Contratado como motorista de Flávio, Queiroz foi identificado com outros 74 funcionários vinculados a 22 gabinetes de deputados estaduais. Não há informação pública sobre os demais 21 procedimentos. Investigadores relataram à Folha que a intenção era que todos tramitassem com o mesmo ritmo.
Segundo a Promotoria do Rio, o relatório do Coaf chegou à instituição em 3 de janeiro de 2018. Outros cinco levantamentos foram produzidos tanto pela Promotoria como pelo Coaf. O último deles, concluído em 10 de maio, faz um estudo específico sobre as movimentações de Queiroz. A portaria que instaurou a investigação foi publicada apenas dois meses após a entrega dessas informações.
O último movimento préeleitoral ocorre em 6 de agosto, quando a Promotoria recebeu mais um relatório do Coaf. Tanto o relatório do Coaf quanto o histórico feito pela Promotoria não apontam nenhuma outra movimentação relevante até 22 de novembro, quando o procedimento ganha nova dinâmica.
Naquela data, Queiroz foi notificado pela primeira vez a depor. O ex-assessor de Flávio faltou a esse e a outros dois depoimentos marcados. Também não compareceram os parentes do PM aposentado bem como outros ex-assessores do senador. O próprio Flávio, então deputado, não foi à Promotoria prestar esclarecimentos.
O Gaocrim pediu ainda no dia 14 de dezembro a produção de um relatório ampliado ao Coaf, abrangendo janeiro de 2007 a dezembro de 2018. Os alvos eram Flávio, Queiroz, Nathalia Queiroz, Evelyn Queiroz (ambas filhas do exassessor), Márcia de Oliveira Aguiar (mulher de Queiroz) e outros investigados.

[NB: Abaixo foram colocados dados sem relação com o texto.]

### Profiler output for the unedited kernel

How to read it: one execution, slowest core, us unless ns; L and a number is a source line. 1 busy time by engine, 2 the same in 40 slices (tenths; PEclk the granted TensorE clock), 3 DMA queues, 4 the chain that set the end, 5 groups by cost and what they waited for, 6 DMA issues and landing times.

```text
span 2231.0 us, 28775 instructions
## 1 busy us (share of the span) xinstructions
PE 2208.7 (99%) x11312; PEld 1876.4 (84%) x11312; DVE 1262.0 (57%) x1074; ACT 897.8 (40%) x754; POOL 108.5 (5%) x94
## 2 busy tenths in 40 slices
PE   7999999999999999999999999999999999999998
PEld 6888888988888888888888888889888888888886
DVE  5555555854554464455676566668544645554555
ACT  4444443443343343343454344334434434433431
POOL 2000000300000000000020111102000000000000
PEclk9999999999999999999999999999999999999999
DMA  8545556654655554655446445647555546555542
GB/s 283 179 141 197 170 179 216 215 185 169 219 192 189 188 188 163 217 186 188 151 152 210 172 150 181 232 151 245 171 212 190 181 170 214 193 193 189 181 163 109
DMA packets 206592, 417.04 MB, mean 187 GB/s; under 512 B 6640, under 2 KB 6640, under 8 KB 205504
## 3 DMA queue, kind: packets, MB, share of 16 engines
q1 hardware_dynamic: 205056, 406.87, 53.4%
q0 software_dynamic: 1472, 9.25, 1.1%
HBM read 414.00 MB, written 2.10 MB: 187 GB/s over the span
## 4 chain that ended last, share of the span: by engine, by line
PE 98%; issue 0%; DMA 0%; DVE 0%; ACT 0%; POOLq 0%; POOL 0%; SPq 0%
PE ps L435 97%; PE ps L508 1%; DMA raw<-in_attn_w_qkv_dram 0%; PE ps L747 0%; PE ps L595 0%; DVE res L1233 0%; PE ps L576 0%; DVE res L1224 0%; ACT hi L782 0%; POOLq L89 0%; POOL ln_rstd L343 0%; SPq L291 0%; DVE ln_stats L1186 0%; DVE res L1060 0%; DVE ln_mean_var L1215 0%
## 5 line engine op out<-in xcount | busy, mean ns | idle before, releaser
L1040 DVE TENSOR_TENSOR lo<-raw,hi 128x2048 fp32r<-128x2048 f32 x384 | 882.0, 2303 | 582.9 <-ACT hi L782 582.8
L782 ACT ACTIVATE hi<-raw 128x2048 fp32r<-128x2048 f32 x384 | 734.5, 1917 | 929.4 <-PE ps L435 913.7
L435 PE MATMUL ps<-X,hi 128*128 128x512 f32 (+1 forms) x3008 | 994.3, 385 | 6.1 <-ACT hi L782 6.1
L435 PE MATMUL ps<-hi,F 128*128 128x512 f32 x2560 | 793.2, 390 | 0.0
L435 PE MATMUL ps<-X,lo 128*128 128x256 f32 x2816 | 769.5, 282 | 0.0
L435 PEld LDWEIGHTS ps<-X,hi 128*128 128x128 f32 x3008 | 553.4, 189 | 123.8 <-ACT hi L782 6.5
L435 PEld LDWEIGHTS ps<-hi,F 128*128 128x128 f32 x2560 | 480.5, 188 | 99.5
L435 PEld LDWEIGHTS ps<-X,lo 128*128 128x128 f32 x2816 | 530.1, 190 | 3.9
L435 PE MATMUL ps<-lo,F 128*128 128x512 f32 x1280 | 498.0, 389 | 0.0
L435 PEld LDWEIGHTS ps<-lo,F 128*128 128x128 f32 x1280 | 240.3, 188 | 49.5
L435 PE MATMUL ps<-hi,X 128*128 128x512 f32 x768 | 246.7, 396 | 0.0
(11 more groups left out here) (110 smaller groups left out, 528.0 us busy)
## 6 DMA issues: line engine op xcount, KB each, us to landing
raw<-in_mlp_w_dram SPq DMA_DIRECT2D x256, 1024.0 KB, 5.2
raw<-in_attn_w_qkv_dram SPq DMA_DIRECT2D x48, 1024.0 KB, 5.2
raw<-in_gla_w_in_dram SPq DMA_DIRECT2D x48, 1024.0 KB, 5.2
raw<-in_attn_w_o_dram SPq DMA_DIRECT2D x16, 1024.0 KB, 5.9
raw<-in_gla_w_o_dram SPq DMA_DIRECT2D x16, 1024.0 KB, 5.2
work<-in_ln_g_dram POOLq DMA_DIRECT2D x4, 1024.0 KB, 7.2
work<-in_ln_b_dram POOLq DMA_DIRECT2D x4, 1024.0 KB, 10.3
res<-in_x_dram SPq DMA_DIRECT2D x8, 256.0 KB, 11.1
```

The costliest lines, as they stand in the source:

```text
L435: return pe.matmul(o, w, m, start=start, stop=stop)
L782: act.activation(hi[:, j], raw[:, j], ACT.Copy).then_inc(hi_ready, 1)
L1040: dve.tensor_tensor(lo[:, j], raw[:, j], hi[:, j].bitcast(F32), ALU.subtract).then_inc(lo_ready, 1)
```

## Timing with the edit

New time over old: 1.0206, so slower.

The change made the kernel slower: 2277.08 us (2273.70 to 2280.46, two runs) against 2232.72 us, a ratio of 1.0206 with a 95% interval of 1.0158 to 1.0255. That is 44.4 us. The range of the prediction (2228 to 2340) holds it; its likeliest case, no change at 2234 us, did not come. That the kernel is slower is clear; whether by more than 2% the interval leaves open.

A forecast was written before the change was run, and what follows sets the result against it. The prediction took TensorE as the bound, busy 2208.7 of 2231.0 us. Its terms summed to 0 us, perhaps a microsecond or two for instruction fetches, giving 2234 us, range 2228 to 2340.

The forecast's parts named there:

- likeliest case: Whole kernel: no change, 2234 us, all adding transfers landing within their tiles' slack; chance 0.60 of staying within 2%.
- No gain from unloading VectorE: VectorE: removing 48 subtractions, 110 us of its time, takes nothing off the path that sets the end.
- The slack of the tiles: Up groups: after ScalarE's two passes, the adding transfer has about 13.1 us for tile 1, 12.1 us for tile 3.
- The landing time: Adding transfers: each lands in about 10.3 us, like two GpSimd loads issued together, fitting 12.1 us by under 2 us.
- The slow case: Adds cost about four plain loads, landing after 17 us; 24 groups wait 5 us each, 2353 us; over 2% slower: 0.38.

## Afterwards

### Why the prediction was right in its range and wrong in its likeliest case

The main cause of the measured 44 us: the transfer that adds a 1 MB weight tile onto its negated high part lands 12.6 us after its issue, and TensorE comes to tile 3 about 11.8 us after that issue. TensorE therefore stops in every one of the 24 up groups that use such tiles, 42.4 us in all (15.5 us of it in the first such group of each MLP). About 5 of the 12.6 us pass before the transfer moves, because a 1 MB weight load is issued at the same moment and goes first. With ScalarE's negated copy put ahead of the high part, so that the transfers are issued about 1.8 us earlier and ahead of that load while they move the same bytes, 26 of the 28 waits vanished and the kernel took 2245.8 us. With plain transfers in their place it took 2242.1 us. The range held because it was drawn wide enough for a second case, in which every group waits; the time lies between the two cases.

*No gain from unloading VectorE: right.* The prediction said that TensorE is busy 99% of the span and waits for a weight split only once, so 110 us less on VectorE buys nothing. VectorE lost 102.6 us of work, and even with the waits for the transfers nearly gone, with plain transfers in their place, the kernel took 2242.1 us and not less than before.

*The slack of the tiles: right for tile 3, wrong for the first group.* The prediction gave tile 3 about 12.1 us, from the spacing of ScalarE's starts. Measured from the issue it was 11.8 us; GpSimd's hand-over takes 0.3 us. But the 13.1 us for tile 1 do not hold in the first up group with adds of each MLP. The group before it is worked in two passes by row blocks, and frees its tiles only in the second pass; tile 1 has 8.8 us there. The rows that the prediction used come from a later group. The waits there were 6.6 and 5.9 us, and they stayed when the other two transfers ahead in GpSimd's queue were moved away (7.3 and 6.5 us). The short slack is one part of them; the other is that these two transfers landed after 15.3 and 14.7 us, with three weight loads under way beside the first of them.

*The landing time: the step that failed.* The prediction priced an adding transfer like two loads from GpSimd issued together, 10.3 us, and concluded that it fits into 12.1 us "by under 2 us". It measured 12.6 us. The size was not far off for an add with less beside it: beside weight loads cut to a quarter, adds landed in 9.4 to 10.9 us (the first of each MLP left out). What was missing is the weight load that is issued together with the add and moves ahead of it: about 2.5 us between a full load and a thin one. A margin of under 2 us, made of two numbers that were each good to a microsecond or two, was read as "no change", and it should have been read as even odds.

O procedimento foi suspenso no dia 17 de janeiro, por liminar do ministro Luiz Fux, do STF (Supremo Tribunal Federal) —a investigação agora foi liberada pelo Supremo.
O mesmo Gaocrim que analisava a movimentação financeira do ex-assessor de Flávio decidiu arquivar em maio um procedimento que investigava as operações imobiliárias do senador. Nessa apuração, ele entregou declarações de renda que, na avaliação da Promotoria, indicavam a origem dos recursos para as operações.
O Ministério Público do Rio não comentou a desaceleração do procedimento durante a campanha eleitoral.
Na entrevista do mês passado, o procurador-geral Gussem comentou sobre o tempo de investigação. “O tempo da Justiça, infelizmente, não é o tempo da imprensa. Temos que tomar muito cuidado, porque estamos lidando com o nome de pessoas.”
“É do conhecimento de todos que o Ministério Público do Rio de Janeiro tem tido trabalhos grandiosos e intensos no combate à corrupção. O Gaocrim [grupo interno] teve trabalhos importantes na cidade de Niterói, Japeri, Petrópolis e Teresópolis, com vários agentes detentores de foro. Em determinados momentos temos que estabelecer algumas prioridades, uma vez superadas essas prioridades, vamos elegendo outras.”
No último ano, o grupo apresentou 22 denúncias contra 25 vereadores, um deputado estadual e nove prefeitos.
Flávio Bolsonaro tem afirmado que é vítima de perseguição e negado irregularidades nas suas contas e a existência de qualquer esquema indevido em seu gabinete.
Já o ex-assessor Fabrício Queiroz justificou sua ausência em depoimentos por problemas de saúde —ele faz tratamento contra um câncer no intestino. Em entrevista, afirmou que parte das transações atípicas se deve a compra e venda de carros usados. Ele não explicou, porém, por que recebeu dinheiro de colegas.